Dr. Jonathan Gordon was my first Ph.D. student, who worked tirelessly trying to understand if quasi-n-body simulations known as COLA could be applicable in the context of Rubin Observatory (Cosmic Shear). So what is COLA and why it is important?

The standard method for evaluating nonlinear gravitational collapse involves dark matter-only n-body simulations. Although these simulations provide excellent precision for weak lensing studies, they are computationally expensive. It is simply not feasible to create n-body-based nonlinear matter power spectrum emulators in all appealing models beyond LCDM. The COmoving Lagrangian Acceleration (COLA) is an exciting alternative to full simulations. COLA combines higher-order Lagrangian Perturbation Theory (LPT) on large scales with n-body code on small scales. One COLA run takes a around 3 hours on a 128-core node.

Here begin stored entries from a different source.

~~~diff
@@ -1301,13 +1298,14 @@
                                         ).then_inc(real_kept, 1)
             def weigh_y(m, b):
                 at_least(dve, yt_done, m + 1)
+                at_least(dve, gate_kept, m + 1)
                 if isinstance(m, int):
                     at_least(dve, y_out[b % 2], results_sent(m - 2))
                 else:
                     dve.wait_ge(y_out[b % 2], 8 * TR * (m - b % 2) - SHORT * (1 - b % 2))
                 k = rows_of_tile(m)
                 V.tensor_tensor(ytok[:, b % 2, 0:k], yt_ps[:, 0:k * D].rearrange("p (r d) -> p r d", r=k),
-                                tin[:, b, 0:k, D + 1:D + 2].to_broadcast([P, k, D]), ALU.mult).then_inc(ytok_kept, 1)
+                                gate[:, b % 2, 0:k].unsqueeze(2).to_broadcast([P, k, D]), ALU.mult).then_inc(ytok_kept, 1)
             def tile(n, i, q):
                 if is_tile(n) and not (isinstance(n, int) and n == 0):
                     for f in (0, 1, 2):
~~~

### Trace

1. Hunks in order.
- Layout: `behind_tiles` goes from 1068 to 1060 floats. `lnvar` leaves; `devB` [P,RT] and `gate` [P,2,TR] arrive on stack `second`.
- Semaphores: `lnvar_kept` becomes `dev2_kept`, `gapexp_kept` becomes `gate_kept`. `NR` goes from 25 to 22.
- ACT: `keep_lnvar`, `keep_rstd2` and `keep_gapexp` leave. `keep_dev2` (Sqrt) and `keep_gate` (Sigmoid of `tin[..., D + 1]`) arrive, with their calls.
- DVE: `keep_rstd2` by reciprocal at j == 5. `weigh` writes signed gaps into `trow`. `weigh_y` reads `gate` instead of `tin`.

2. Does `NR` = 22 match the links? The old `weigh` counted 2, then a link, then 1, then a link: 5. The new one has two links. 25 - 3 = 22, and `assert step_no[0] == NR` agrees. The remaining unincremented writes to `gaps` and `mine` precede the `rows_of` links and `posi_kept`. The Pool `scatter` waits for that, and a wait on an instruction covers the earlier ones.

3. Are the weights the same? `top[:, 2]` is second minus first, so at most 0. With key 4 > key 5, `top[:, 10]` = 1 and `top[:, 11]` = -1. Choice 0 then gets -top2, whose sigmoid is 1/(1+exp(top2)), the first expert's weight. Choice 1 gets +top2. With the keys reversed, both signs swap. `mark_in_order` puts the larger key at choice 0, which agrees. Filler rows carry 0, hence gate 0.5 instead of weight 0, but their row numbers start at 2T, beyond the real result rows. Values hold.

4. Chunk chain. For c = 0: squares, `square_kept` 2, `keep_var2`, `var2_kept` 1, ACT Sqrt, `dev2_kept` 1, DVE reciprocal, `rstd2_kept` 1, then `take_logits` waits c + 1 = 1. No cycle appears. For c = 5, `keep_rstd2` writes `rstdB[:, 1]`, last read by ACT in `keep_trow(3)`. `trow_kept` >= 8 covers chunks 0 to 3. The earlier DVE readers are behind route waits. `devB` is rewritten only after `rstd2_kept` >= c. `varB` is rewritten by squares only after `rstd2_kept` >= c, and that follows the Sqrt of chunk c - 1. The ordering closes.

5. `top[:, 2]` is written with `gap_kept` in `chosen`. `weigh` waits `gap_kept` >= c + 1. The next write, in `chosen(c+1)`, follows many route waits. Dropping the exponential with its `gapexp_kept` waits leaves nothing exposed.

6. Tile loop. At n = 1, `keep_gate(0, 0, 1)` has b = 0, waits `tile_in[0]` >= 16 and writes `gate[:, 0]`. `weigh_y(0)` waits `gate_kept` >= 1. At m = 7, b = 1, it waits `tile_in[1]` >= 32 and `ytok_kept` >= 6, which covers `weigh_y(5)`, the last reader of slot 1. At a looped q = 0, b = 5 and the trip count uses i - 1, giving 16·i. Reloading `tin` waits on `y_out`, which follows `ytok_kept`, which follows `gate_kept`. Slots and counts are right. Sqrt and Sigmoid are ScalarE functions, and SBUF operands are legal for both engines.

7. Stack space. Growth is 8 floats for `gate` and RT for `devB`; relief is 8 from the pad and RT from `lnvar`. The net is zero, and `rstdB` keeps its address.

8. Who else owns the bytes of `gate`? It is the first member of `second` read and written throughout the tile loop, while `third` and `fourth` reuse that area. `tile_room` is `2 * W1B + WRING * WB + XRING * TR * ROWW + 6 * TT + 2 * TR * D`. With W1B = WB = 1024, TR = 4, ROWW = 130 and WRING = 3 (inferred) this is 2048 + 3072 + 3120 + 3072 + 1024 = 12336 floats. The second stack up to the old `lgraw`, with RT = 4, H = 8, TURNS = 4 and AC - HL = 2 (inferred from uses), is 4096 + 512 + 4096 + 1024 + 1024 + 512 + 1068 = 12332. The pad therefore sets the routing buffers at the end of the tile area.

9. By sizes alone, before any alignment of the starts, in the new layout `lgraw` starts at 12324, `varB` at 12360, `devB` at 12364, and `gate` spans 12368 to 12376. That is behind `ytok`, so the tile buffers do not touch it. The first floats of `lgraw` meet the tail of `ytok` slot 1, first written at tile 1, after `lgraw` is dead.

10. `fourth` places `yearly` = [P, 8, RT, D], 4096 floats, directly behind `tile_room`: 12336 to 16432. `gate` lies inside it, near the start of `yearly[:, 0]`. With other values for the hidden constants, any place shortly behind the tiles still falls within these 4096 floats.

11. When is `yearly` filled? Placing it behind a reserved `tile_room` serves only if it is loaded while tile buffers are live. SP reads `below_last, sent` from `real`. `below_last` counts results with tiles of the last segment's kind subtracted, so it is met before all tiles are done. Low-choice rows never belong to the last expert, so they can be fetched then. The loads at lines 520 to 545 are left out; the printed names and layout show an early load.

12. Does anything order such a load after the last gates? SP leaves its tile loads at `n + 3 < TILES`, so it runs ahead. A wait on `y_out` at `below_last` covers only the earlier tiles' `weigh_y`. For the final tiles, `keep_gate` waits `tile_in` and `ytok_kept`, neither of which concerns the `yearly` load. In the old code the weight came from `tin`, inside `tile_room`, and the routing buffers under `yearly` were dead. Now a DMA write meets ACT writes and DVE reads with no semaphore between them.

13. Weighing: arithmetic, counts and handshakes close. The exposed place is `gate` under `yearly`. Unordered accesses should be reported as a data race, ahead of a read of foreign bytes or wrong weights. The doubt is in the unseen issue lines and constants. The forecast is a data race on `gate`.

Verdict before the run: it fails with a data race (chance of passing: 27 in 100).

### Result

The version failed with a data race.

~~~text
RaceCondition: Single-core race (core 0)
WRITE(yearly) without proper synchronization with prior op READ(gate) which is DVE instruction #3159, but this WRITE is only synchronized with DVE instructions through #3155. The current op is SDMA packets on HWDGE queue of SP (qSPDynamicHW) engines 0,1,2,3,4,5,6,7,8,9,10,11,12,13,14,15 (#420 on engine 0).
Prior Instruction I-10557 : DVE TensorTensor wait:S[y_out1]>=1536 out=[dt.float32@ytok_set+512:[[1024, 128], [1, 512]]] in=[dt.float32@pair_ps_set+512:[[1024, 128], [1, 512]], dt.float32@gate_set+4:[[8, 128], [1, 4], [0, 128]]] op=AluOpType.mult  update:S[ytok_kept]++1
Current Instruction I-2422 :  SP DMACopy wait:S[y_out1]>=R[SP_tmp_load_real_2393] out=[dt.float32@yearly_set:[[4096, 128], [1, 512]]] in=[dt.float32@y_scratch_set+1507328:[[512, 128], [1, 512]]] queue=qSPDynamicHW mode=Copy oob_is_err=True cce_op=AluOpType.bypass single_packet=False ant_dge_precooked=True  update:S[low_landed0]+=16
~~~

COLA simulations can reproduce the nonlinear response function down to k around 1h/Mpc when compared with the Euclid Emulator v2.0 within few percent accuracy. Dr. Gordon performed a COLA-based LSST Cosmic Shear analysis on wCDM models in collaboration with Profs. Kazuya Koyama and Hans Winther. Dr. Gordon created a novel way to combine high-resolution n-body in the LCDM plane (every extended cosmology contains the LCDM subset of parameters) with COLA sims in the extended parameter directions to create an emulator precise enough for cosmic shear LSST-Y1 with scale-cut theta_{min} = (11.0', 34.8') for cosmic shear components, respectively. His work was the most comprehensive end-to-end LSST-Y1-related study analyzing the precision of the COLA method.

Dr. Jonathan Gordon transioned to industry jobs but he continue to help our group to finish a second analysis expanding his previous work to test dynamical dark energy with Chevallier, Polarski, and Linder (CPL) parameterization for the dark energy equation of state.